= Lucius Aelius Lamia (consul 3) =

Roman Senator who held a number of offices under Augustus and Tiberius

Lucius Aelius Lamia (before 43 BC - AD 33) was a Roman senator who held a number of offices under Augustus and Tiberius. He was consul in the year AD 3 with Marcus Servilius as his colleague.
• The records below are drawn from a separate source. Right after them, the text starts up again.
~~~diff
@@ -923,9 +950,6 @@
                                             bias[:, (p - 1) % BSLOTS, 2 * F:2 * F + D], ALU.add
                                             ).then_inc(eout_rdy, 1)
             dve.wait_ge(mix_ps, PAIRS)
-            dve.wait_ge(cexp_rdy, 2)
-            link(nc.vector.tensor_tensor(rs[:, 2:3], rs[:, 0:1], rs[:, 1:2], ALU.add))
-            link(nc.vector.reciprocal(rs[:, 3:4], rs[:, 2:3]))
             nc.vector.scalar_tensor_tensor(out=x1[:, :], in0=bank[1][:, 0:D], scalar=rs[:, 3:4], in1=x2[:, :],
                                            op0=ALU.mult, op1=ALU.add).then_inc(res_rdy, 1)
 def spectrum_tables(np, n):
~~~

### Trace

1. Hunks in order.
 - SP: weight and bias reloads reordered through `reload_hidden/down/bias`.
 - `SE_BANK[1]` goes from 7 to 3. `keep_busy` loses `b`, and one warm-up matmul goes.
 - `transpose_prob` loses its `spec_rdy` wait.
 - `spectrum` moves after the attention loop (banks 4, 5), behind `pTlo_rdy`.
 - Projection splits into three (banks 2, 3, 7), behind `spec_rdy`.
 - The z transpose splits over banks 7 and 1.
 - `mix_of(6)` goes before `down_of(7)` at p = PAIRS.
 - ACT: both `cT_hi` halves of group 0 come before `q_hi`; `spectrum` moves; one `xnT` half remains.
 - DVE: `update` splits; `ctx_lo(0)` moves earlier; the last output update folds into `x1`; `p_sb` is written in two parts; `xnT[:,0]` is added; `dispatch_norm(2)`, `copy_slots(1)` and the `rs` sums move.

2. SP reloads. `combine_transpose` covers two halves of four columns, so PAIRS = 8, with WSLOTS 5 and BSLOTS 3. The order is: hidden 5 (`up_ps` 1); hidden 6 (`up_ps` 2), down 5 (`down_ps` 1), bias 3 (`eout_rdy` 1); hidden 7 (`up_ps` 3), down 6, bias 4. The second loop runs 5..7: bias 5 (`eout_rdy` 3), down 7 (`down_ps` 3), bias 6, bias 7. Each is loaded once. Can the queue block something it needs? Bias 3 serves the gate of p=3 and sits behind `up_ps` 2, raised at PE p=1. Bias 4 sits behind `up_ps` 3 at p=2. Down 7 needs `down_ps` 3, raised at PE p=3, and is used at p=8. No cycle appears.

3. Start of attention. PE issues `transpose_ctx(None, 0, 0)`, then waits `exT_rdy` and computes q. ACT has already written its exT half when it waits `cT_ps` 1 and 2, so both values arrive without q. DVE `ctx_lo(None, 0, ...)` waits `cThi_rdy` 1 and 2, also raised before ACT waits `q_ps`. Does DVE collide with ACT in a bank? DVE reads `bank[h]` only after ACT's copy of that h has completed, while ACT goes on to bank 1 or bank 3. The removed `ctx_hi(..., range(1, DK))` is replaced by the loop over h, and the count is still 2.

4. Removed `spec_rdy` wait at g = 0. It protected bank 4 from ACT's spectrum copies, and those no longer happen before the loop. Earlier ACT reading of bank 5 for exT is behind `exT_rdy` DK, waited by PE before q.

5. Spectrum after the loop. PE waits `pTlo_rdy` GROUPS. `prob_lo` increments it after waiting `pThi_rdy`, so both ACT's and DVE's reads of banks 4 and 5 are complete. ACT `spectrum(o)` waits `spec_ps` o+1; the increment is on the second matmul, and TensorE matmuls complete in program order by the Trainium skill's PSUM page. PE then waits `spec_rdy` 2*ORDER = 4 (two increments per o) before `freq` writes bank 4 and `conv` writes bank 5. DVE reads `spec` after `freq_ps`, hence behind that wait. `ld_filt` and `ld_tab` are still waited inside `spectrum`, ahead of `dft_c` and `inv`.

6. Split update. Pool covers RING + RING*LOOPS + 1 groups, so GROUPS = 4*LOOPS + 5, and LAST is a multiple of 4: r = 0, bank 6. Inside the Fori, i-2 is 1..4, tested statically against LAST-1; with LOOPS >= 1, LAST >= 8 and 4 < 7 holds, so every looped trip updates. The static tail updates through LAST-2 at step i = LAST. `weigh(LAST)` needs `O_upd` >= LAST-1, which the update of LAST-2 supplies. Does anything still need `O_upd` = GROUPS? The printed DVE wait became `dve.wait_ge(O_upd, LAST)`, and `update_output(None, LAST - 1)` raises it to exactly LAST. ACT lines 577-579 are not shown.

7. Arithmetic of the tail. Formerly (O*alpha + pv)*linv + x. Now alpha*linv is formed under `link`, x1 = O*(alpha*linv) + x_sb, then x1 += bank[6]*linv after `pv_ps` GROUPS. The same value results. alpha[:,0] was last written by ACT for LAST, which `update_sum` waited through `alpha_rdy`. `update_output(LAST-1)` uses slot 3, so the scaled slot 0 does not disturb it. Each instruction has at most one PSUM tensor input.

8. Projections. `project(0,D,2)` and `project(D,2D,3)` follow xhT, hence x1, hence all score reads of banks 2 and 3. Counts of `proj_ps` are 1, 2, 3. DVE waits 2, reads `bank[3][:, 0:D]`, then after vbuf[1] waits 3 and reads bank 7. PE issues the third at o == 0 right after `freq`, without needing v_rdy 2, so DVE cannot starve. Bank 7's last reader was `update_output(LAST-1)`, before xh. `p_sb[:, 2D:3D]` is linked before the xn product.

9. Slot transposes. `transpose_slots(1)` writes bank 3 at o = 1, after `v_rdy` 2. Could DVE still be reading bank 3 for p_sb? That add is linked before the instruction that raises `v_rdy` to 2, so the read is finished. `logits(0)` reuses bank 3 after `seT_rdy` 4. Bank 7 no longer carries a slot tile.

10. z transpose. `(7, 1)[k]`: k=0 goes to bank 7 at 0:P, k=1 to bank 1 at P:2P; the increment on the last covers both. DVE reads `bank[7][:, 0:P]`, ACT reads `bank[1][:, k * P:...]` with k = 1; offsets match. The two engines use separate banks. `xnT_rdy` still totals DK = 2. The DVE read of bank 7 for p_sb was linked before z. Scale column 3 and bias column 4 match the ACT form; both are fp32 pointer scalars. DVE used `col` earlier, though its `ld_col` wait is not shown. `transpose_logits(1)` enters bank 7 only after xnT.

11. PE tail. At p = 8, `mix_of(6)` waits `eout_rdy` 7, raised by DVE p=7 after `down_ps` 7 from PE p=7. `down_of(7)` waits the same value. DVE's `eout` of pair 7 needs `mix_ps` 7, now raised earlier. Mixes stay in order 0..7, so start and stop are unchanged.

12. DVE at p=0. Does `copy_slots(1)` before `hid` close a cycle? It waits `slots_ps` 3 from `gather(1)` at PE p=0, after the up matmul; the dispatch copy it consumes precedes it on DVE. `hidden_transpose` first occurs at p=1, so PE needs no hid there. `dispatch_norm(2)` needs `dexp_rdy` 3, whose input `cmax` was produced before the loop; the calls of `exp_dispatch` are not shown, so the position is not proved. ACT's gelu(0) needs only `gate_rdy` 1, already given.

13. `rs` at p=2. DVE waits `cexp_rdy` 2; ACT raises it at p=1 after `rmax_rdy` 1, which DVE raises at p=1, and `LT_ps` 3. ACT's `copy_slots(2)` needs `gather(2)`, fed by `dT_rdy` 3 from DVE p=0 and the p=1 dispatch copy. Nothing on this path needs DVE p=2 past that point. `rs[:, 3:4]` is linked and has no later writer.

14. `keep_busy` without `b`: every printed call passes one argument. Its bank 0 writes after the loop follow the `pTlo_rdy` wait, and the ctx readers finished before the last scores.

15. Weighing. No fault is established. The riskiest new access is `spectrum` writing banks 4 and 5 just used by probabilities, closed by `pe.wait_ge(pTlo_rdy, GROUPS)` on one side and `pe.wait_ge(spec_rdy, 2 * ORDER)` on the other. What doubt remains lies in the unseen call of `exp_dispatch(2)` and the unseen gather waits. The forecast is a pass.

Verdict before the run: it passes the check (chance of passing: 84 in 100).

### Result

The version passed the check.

Lucius was the son of Lucius Aelius Lamia, a loyal partisan of Cicero who was made praetor in 43 BC but died before completing his term. His connection with the prominent Aelii Tuberones (including Aelia Paetina, second wife of the emperor Claudius) is not known. It is unlikely his father was the same man as Lucius Aelius Tubero, the possible great-grandfather of Aelia Paetina.

== Career ==
Only one of his offices before acceding to the consulate is known: Lucius was tresviri monetalis, the most prestigious of the four boards that form the vigintiviri, in 9 BC together with Publius Silius. After he stepped down from the consulate, Lucius served as legatus propraetor or governor of Germania, then Pannonia. Towards the beginning of Tiberius' reign the sortition awarded Lucius the proconsulship of Africa (between AD 14 and 17). An inscription recovered from a crossroads near Leptis Magna in Tunisia records that Lucius constructed 44 miles of road from that town to the edge of its territory at "the order of Tiberius Caesar Augustus".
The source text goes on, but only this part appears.